A privacy policy is required for every app on both the App Store and Google Play. That requirement is widely known. What's less widely understood is what makes a privacy policy actually pass review — as opposed to technically existing but still causing a rejection.
The bar isn't high. But it is specific. Here's what you need to cover and the mistakes that cause this step to fail.
What Both Platforms Require
Both the App Store and Google Play require your privacy policy to cover: what data you collect, why you collect it, who you share it with, how long you keep it, user rights over their data, and a contact method for privacy inquiries.
The most important word is accurate. A policy copied from a template that doesn't reflect your app's actual data practices is not a valid privacy policy for review purposes — even if it sounds comprehensive.
Review teams check for alignment between your policy and your app's real behavior. If your app uses Firebase Authentication and your policy says "we do not collect personal information," that's a contradiction. If your app targets adults but your policy has a COPPA section for children, that's a signal something was generated without thought.
The Most Common Failure Points
Policy Written for a Website, Not a Mobile App
Many founders grab a website privacy policy template and link to it from their app submission. Website policies often cover cookies and browser tracking — not mobile-specific items like device identifiers, push notification tokens, location access, or health data. If your policy doesn't mention these categories and your app touches any of them, it's incomplete.
"We Don't Collect Any Data" When You Clearly Do
Any app that requires account creation collects personal data. Any app that uses analytics collects usage data. Any app that uses crash reporting collects device information. Writing "we collect no personal data" and then having the user sign up with an email address is an immediate mismatch.
Be honest and specific. It's not a liability to say you collect data — it's a requirement to disclose it accurately.
Third-Party SDKs Not Mentioned
Your app doesn't have to do the data collection directly for it to count as data collection. If Firebase is in your app, Firebase collects data. If Mixpanel, Amplitude, or any similar analytics tool is running, it collects data.
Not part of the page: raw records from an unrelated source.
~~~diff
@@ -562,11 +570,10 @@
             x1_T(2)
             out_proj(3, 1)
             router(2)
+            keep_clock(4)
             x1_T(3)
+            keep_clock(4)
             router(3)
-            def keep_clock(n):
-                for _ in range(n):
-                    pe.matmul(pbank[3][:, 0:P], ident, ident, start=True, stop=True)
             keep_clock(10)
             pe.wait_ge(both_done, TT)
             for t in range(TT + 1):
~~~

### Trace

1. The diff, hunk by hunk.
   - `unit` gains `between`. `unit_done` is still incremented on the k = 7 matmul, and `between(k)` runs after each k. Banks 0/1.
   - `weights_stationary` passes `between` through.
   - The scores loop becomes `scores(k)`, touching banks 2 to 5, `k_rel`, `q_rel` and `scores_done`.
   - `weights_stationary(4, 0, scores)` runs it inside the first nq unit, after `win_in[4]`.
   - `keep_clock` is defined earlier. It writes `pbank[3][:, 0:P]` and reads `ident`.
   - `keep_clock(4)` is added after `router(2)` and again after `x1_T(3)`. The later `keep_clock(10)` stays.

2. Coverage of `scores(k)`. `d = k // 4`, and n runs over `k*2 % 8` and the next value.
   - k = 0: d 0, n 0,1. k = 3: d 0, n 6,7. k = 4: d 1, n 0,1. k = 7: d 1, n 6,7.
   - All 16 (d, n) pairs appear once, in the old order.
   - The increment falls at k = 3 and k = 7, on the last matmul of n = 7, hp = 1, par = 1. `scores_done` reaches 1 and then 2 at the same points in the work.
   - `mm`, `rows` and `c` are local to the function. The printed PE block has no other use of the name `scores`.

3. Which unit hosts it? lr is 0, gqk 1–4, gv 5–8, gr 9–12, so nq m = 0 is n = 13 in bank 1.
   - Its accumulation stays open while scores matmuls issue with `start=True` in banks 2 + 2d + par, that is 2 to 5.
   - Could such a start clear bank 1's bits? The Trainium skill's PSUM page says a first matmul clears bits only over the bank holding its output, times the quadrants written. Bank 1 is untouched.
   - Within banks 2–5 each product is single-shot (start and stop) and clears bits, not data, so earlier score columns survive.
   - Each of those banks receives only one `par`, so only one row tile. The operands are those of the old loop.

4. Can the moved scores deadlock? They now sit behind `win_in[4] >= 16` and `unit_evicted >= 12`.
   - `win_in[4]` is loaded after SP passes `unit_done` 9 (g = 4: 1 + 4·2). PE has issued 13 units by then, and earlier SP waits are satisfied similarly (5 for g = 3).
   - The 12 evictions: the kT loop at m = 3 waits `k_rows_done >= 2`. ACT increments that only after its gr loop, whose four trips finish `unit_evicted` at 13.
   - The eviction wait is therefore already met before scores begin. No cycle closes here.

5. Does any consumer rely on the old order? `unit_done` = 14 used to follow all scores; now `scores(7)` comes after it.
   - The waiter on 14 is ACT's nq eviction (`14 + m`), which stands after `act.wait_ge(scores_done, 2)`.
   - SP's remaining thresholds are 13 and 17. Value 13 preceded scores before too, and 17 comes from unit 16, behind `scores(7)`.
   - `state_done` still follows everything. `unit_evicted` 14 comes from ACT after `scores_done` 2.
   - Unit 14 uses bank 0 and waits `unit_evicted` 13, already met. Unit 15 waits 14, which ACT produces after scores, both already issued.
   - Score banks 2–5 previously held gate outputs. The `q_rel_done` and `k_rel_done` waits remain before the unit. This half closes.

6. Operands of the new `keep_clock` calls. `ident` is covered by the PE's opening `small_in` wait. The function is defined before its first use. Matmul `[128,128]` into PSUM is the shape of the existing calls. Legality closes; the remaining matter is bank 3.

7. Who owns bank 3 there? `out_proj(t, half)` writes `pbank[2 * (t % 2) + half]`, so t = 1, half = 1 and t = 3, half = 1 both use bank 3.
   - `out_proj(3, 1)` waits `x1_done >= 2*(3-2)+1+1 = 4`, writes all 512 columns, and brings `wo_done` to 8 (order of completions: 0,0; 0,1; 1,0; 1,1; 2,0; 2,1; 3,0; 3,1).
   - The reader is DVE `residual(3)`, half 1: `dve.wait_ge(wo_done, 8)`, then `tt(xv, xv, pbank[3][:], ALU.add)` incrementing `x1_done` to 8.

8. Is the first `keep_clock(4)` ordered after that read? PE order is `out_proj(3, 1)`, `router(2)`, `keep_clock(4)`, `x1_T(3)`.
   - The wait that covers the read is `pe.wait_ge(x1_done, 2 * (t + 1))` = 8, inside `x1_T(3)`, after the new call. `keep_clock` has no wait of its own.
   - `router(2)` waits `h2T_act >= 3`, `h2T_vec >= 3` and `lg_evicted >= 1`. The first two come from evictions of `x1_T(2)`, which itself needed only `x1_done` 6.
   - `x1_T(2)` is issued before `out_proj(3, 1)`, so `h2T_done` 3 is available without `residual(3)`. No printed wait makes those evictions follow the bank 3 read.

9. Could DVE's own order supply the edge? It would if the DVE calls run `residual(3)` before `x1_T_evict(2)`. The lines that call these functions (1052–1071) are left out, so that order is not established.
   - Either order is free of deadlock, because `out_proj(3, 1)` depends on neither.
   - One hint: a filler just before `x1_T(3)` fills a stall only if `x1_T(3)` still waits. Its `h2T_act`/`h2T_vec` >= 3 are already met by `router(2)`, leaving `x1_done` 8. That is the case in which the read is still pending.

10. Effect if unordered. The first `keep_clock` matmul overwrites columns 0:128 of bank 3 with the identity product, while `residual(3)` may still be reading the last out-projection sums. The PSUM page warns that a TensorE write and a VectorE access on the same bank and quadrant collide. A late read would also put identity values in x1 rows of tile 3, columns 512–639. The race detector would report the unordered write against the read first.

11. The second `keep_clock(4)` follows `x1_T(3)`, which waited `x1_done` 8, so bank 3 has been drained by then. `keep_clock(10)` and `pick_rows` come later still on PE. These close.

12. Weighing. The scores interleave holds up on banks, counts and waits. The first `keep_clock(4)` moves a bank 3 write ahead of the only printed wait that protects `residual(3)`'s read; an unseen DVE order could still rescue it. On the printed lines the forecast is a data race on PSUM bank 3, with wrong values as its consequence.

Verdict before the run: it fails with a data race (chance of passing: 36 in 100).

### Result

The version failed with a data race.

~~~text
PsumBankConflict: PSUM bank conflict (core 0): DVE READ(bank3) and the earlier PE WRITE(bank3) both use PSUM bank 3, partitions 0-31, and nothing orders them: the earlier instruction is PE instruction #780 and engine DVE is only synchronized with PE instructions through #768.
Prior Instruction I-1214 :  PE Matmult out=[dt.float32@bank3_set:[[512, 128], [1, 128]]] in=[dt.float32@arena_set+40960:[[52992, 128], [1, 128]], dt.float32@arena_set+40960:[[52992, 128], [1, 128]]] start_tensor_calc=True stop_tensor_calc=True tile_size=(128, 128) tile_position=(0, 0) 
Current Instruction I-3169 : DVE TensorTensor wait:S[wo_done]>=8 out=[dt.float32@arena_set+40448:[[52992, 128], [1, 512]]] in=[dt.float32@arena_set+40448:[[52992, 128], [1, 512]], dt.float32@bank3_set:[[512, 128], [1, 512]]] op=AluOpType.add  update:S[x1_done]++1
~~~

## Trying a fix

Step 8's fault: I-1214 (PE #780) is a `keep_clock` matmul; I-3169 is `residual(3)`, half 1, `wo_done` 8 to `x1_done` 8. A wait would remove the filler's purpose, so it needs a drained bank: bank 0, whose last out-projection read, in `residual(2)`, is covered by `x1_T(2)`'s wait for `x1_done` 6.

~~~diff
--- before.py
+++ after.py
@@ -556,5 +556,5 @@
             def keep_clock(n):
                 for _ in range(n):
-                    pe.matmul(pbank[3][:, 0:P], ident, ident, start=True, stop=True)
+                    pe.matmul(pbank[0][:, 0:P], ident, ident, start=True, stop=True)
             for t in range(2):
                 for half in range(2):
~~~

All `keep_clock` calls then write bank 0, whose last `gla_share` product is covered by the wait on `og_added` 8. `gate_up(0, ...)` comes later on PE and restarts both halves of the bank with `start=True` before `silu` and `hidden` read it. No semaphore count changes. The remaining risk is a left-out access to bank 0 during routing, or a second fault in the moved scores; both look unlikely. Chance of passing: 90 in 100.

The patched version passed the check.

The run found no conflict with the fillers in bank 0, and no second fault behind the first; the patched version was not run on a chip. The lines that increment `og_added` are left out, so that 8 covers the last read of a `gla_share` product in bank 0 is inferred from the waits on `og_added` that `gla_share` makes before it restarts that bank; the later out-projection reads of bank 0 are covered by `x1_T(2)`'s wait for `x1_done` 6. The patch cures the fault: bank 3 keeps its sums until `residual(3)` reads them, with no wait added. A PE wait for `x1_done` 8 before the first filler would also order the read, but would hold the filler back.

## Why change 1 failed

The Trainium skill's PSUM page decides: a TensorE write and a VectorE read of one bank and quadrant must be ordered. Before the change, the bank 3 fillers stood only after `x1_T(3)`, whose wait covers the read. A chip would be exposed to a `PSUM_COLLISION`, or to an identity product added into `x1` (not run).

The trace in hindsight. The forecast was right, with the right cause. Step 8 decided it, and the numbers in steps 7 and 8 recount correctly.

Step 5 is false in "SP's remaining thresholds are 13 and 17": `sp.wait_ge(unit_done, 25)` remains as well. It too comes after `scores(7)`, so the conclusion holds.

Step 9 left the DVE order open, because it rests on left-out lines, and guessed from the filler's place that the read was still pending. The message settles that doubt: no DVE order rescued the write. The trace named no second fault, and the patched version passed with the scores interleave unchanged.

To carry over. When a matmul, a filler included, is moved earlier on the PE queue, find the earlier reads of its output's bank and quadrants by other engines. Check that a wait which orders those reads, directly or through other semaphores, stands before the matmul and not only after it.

If you use an AI API, queries may be logged by that provider.
Every SDK you use that collects data needs to appear in your privacy policy. List the service, what it collects, and link to its own privacy policy. This is also required in Google's Data Safety form.
Policy URL Is Not Live at Submission Time
The URL must be reachable from an incognito browser window with no login and no redirect. Test it. Submitting with a URL that produces a 404, a login wall, or a "coming soon" page is an immediate rejection — not a warning, a rejection.
What to Actually Write
A valid mobile app privacy policy doesn't need to be long. It needs to be accurate. Here's the structure that covers the requirements for most apps:
- What data we collect — list each data type: name, email, device ID, location, usage events, etc.
- Why we collect it — for each type, state the specific purpose: authentication, analytics, personalization, crash reporting
- Who we share it with — list every third-party service that receives user data, with a link to their own privacy policy
- How long we keep it — state your retention period or the criteria used to determine it
- Your rights — explain how users can request access, correction, or deletion of their data
- Contact information — an email address for privacy-related inquiries
For apps in the EU, US (California), or targeting children, there are additional requirements — GDPR, CCPA, and COPPA respectively. These add sections but don't change the fundamental structure above.
Tools That Can Help
Several tools generate privacy policy drafts based on your app's actual features: Termly, iubenda, and GetTerms are commonly used. These are starting points, not final outputs — review the generated policy against your app's actual behavior before publishing it.
The test: give the policy to someone who hasn't seen your app and ask them if they can understand what data the app collects and why. If they can't, the policy isn't clear enough for review.
Where to Host It
The policy needs a stable, permanent URL. Options that work: a dedicated page on your website, a simple hosted page through your domain provider, or a privacy policy on a service like Notion or a static site — as long as the URL doesn't change and the page loads publicly.
Options that don't work: a Google Doc with restricted sharing, a PDF that requires download, a page that redirects to your home page, or any URL that contains expiry tokens.
Keeping It Current
Your privacy policy is a living document. Every time you add a new SDK, integrate a new service, or change what data you collect, the policy needs to be updated before the next app update is submitted. A policy that was accurate at launch but doesn't reflect a Firebase integration you added six months later is a compliance problem waiting to be found in review.